Un régime militaire qui s’installe dans l’autoritarisme
Dix-huit mois après le coup d’État du 26 juillet 2023 ayant renversé le président élu Mohamed Bazoum, le Conseil national pour la sauvegarde de la patrie (CNSP) renforce son emprise sur le Niger. Selon le dernier rapport d’Amnesty International, publié en mars 2025, la situation des droits humains se dégrade rapidement avec des arrestations arbitraires, des détentions illégales, des attaques contre les médias et l’interdiction des partis politiques. Intitulé « Niger. Menacés et muselés : droits humains et espace civique en péril depuis juillet 2023 », ce document révèle des violations massives des libertés fondamentales entre juillet 2023 et janvier 2025.
Des promesses non tenues et un État de droit en lambeaux
À son arrivée au pouvoir, le général Abdourahamane Tiani s’était engagé à respecter les droits humains et les libertés civiles. Pourtant, le CNSP a suspendu la Constitution de 2010 ainsi que des institutions clés comme la Commission nationale des droits de l’homme. Les nouvelles structures promises tardent à voir le jour, laissant le régime gouverner par ordonnances restrictives. Marceau Sivieude, directeur régional d’Amnesty International pour l’Afrique de l’Ouest et centrale, souligne : « Malgré les garanties initiales, les droits humains ont été systématiquement bafoués. Les autorités nigériennes ont clairement failli à leurs obligations ».
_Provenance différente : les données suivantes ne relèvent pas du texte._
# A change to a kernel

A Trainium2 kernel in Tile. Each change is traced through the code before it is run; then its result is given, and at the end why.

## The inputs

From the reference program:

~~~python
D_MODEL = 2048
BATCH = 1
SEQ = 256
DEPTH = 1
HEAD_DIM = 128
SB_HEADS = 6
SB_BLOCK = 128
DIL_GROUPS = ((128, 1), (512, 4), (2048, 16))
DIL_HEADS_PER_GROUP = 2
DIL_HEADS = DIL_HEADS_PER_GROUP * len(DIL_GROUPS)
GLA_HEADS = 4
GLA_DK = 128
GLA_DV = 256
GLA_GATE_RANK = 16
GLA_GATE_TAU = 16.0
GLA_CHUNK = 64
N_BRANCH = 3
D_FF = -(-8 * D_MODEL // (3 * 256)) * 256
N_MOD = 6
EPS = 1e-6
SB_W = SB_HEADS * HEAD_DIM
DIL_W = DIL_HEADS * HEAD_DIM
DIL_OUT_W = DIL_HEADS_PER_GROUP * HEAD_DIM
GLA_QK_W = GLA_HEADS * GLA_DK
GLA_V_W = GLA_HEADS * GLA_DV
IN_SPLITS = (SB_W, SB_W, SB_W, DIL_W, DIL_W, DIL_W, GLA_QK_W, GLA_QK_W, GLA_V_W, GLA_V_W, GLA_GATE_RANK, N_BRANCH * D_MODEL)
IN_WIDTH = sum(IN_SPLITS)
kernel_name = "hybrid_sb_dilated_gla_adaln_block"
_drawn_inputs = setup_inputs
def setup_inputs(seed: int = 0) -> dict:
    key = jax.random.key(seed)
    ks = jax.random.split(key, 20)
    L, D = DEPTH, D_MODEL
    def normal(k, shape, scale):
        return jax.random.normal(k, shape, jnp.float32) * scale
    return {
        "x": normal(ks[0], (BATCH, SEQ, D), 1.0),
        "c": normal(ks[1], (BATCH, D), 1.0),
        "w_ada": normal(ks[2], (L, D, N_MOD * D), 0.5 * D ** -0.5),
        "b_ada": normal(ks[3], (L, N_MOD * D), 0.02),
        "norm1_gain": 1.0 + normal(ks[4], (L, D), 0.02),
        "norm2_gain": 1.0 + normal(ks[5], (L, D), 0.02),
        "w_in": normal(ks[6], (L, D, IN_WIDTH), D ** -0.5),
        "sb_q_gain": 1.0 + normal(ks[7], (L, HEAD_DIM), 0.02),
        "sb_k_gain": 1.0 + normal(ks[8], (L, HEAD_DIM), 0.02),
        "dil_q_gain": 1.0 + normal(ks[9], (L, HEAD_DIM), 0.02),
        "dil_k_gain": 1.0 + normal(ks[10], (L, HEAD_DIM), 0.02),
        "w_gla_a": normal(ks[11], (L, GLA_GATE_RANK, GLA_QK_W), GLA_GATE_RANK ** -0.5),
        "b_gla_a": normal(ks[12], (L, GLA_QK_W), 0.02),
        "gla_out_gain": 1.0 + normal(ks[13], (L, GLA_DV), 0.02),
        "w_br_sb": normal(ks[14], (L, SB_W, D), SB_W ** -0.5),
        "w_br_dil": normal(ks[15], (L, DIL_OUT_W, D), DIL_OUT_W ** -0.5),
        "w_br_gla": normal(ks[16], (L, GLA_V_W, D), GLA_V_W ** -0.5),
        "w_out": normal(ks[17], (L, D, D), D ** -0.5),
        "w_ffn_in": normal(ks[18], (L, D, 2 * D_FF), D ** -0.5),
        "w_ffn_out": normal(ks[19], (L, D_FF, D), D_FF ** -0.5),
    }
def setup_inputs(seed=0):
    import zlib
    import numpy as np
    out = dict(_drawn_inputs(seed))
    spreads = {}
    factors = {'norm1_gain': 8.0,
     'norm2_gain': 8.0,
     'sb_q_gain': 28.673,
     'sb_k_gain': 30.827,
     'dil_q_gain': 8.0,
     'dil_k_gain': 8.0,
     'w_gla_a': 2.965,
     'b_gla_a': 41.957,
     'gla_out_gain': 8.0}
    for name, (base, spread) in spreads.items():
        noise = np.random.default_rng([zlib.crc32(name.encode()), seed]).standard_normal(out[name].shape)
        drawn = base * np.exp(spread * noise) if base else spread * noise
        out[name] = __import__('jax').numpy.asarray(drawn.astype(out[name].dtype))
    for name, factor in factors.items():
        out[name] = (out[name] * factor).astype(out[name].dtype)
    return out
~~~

Législation répressive et mesures liberticides
Parmi les mesures les plus controversées :
- Le rétablissement de la loi de 2019 sur la cybercriminalité (juillet 2024), permettant des condamnations pour diffamation ou contenus jugés subversifs ;
- Une ordonnance d’août 2024 élargissant la définition des infractions terroristes, incluant le fichage des opposants et la possibilité de déchéance de nationalité ;
- Depuis octobre 2024, 21 personnes, dont d’anciens ministres, ont été privées de leurs droits, risquant l’apatridie.
Hamid Ngadé, ancien conseiller de Mohamed Bazoum, témoigne : « Je n’ai que la nationalité nigérienne. Cette déchéance me rendrait apatride. Il n’y a plus d’État de droit au Niger ». Ousmane Diallo, chercheur spécialiste du Sahel, dénonce : « Ces mesures privent les citoyens de leurs droits en raison de leurs opinions politiques ».
La société civile et les médias sous étau
Le régime militaire a instauré un climat de peur généralisé. Les services de renseignement, notamment la DGSE, sont accusés de disparitions forcées, d’arrestations arbitraires et de détentions prolongées. Moussa Tchangari, figure de la société civile, a été arrêté en décembre 2024 et inculpé pour apologie du terrorisme et atteinte à la sûreté de l’État, risquant jusqu’à dix ans de prison.
Le pouvoir alimente une fracture sociale en opposant les « patriotes » aux « apatrides », terme utilisé pour discréditer les critiques. Un responsable associatif à Niamey confie : « Les gens ont peur de s’exprimer ou d’organiser des activités critiques. Les organisations de la société civile sont aujourd’hui morcelées ».
La presse muselée et l’autocensure généralisée
La Maison de la presse, suspendue en janvier 2024, a été remplacée par un comité inféodé au pouvoir. Les médias étrangers comme RFI, France 24 et la BBC (suspendue en décembre 2024) subissent des restrictions. Les journalistes nigériens ne sont pas épargnés : Ousmane Toudou et Soumana Maïga ont été arrêtés en avril 2024 pour des publications en ligne. Samira Sabou, blogueuse et militante, a été victime d’une disparition forcée avant d’être poursuivie.
Face à cette répression, l’autocensure s’impose. Un journaliste déclare : « Aujourd’hui, chaque mot est pesé. Plus personne ne défend la presse ». Ousmane Diallo met en garde : « La liberté d’expression et de la presse est cruciale pour la démocratie. Le Niger se trouve à un tournant critique ».
Un avenir incertain pour la démocratie
Les assises nationales de février 2025 ont recommandé une transition de cinq ans, renouvelable, avec la possibilité pour les dirigeants actuels de se présenter aux prochaines élections. Une perspective qui confirme l’ancrage du pouvoir militaire et éloigne le pays d’un retour à l’État de droit.
Dans ce contexte, le Sahel reste marqué par une instabilité chronique, avec des coups d’État au Mali (2020 et 2021), au Burkina Faso (2022) et au Niger (2023). Les juntes de ces trois pays ont formé l’Alliance des États du Sahel (AES) en septembre 2023, rompu leurs liens avec la France et l’Union européenne, et annoncé leur retrait de l’Organisation internationale de la Francophonie (OIF).